Outra característica do atendimento online foi a oportunidade de conhecer brevemente a intimidade das casas das pessoas atendidas, invertendo o padrão habitual, no qual os pacientes comparecem ao consultório. Este tipo de contato permitiu uma compreensão melhor do ambiente familiar, o que me parece ter ajudado na orientação de algumas condutas clínicas.
As teleconsultas permitiram a emissão de laudos técnicos para a maioria das pessoas (95%), os quais eram encaminhados a médicas e médicos locais ou a instituições de saúde ou previdência social. Aparentemente, estes laudos foram úteis para a orientação clínica à distância e obtenção de benefícios legais, incluindo as declarações de necessidades especiais.
Finalmente, as teleconsultas permitiram o aconselhamento genético para 70% das pessoas atendidas, as quais ainda não possuíam informações seguras sobre a hereditariedade das NF.
NF1
Na maioria das pessoas (92%) realizamos o diagnóstico de neurofibromatose do tipo 1 (NF1) e o atendimento online parece ter sido útil para aquelas que apresentavam as formas menos graves da doença, pois suas principais demandas eram esclarecimento diagnóstico (38%), orientações gerais e laudos técnicos.
As pessoas com as formas mais graves da NF1, que apresentavam demandas como dor, problemas neurológicos, suspeita de transformação maligna etc., geralmente não puderam ser avaliadas com segurança por videoconferência e exigiram novos exames clínicos presenciais (31%) para orientação adequada.
Schwannomatoses
As pessoas com Schwannomatoses (ligadas ao gene NF2 ou ao gene SMARCB1 ou ao gene LZTR1) corresponderam a 5,6% dos atendimentos. Ao contrário das pessoas com NF1, todas elas apresentavam problemas complexos que não puderam ser avaliados de forma segura por telemedicina, exigindo novo exame médico presencial ou o acompanhamento da teleconsultas por uma (o) colega médica (o) presente no local durante a videoconferência.
Fatores desfavoráveis
Sem dúvida, a principal desvantagem da teleconsulta é a impossibilidade do contato pessoal, que deve acontecer no atendimento presencial. O distanciamento físico na internet dificulta o relacionamento humano e o estabelecimento da confiança entre as pessoas, o que é fundamental para a orientação médica segura, especialmente quando envolve decisões delicadas e de risco.

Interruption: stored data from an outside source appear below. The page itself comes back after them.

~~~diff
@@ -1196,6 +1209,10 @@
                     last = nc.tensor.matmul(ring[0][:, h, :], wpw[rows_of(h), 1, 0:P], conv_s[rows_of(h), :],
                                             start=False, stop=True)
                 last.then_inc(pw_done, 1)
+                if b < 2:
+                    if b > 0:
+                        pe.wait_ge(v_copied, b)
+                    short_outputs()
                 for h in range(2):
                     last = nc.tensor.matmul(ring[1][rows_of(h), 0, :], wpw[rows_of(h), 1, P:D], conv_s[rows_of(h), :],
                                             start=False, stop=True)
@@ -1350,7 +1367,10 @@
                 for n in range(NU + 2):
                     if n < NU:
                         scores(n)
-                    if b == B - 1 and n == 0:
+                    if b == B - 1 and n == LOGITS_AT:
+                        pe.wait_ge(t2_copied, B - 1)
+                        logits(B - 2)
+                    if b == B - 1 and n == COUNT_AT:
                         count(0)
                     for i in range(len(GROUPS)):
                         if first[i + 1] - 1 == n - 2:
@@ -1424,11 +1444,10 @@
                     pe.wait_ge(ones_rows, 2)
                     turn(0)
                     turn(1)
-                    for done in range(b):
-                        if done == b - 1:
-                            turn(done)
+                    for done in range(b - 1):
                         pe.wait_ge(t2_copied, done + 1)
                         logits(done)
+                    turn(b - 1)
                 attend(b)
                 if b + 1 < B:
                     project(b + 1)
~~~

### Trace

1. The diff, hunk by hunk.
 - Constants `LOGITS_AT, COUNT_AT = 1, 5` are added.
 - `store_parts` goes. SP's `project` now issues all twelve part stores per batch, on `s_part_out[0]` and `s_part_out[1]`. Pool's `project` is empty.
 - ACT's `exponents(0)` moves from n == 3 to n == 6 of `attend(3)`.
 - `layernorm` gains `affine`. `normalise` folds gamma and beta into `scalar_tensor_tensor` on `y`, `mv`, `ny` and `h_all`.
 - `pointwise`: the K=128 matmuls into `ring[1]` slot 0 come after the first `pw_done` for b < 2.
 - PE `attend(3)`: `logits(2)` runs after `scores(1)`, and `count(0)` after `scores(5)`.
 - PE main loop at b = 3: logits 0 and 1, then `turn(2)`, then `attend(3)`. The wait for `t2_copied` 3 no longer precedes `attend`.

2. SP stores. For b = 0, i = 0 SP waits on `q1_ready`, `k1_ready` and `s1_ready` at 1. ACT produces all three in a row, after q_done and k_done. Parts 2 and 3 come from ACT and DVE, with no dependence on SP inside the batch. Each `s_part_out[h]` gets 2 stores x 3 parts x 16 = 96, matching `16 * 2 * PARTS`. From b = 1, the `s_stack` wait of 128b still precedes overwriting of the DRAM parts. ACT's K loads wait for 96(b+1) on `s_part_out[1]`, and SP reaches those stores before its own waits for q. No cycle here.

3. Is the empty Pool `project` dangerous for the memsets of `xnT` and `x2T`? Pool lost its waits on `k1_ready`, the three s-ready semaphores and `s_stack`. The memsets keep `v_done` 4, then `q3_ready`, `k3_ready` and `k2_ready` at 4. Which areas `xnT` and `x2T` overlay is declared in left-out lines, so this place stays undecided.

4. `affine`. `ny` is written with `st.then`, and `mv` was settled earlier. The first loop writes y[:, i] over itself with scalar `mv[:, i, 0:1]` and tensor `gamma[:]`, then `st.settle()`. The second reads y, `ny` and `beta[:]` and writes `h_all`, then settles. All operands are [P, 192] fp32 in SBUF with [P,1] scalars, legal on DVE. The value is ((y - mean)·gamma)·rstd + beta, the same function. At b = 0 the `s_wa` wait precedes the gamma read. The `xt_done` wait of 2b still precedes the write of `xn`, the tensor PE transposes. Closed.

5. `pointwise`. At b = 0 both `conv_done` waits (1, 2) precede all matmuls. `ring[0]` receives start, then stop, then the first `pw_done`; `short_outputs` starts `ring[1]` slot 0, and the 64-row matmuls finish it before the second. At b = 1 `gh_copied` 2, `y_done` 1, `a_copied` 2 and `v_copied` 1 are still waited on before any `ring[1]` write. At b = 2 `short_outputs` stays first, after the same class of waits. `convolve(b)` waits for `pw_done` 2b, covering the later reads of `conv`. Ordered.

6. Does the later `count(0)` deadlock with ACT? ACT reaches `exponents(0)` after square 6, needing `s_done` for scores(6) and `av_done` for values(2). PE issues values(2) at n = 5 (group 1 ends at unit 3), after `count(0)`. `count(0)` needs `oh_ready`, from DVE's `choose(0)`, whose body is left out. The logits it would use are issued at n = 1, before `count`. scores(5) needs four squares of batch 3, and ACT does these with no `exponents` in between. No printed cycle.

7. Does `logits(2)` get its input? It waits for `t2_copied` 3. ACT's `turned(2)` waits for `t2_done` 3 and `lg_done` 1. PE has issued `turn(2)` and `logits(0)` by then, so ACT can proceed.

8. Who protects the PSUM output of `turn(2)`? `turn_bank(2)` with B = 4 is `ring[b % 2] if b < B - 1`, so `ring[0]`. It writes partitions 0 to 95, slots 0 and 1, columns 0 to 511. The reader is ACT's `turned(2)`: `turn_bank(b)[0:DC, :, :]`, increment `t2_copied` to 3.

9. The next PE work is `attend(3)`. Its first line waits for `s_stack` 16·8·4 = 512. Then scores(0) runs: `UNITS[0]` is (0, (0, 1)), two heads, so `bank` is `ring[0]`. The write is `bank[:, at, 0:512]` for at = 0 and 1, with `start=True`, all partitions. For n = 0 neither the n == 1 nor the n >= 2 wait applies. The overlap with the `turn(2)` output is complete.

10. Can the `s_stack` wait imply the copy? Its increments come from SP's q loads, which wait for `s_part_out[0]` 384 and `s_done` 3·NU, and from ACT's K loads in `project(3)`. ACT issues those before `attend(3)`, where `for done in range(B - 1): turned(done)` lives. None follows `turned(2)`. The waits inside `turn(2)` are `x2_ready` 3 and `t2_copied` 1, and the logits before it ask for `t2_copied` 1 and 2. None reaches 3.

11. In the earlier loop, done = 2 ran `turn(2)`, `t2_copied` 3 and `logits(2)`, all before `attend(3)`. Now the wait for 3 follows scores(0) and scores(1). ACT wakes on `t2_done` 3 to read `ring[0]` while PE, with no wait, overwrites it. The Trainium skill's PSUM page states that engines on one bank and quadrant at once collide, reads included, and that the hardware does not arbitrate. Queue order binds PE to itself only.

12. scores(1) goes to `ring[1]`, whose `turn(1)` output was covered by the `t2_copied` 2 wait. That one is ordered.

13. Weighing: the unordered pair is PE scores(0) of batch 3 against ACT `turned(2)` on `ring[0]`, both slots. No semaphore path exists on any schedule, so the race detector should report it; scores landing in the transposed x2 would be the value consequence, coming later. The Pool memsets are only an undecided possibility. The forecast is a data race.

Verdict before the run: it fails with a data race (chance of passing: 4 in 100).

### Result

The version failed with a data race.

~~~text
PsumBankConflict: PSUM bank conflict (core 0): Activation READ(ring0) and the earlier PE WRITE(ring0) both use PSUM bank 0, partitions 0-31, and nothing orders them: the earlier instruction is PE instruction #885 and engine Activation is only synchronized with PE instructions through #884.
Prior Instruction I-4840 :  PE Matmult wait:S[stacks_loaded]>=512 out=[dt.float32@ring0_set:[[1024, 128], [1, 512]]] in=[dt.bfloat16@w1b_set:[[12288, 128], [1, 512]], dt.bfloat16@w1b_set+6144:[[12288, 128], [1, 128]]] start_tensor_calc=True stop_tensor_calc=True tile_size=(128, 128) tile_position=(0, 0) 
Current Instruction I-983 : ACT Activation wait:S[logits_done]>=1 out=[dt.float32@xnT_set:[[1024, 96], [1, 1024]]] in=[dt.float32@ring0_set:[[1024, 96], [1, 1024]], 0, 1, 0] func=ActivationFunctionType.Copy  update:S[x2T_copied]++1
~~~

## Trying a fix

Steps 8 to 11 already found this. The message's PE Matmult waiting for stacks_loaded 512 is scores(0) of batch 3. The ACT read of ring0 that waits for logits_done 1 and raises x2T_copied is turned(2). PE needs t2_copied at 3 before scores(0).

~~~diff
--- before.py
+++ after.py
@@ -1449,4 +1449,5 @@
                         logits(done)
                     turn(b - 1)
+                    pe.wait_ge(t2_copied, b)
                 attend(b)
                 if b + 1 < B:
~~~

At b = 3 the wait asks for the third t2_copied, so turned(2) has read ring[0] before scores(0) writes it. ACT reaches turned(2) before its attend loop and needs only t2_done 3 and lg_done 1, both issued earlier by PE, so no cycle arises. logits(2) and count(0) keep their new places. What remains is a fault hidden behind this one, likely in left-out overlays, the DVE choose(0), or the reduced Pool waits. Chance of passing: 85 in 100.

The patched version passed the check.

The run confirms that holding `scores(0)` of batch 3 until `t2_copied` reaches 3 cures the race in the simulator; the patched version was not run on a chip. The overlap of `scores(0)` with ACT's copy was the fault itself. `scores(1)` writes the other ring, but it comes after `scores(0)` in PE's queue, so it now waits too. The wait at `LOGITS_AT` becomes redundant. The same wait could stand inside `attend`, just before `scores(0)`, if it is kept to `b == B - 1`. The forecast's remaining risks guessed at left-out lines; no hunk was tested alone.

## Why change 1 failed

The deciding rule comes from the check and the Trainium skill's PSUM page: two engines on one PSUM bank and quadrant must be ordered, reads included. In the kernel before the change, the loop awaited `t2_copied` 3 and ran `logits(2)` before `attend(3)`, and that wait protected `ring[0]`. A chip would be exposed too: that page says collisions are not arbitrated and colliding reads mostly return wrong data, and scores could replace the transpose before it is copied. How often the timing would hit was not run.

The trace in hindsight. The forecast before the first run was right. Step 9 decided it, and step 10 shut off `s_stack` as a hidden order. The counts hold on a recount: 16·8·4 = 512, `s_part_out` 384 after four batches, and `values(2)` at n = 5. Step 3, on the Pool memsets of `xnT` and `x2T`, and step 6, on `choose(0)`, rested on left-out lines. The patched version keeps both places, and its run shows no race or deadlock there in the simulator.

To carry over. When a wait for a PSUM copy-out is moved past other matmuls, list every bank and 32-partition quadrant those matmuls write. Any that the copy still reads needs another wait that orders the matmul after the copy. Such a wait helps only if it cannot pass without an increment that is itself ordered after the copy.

A falta do exame físico (toque, ausculta, palpação, percussão, medidas neurológicas etc.) reduziu a observação clínica a uma inspeção visual por meio da câmera. Esta limitação da consulta online parece-me insuperável nos casos em que há outras manifestações clínicas (tumores, displasias, déficits neurológicos etc.), além das manchas café com leite e efélides.
Os problemas técnicos com o atendimento online limitaram em algum grau cerca de 30% das consultas e impediram totalmente cerca de 10% dos atendimentos. A maioria destes casos aconteceu em famílias de baixa ou nenhuma renda. Além da internet insuficiente e telefones celulares antigos, muitas pessoas não tinham habilitação digital suficiente para manter a conversação inteligível.
Solicitei pedidos de painel para os genes NF (NF1, NF2 e SPRED1) em 27% dos atendimentos, o que indica um aumento em relação à taxa habitual de cerca de 5% nas consultas presenciais no CRNF. Este aumento de exame genético provavelmente decorre da minha insegurança em geral com o atendimento online.
Conclusão
Minha experiência de telemedicina, provocada pela pandemia de COVID, mostrou que este tipo de atendimento para pessoas com neurofibromatoses pode ser útil em determinadas situações, mas apresenta limitações importantes.
Diante disso, penso que a teleconsulta para pessoas com NF deva ser realizada apenas quando o atendimento presencial não for possível ou, no máximo, como pré-consulta, enquanto se aguarda um atendimento presencial.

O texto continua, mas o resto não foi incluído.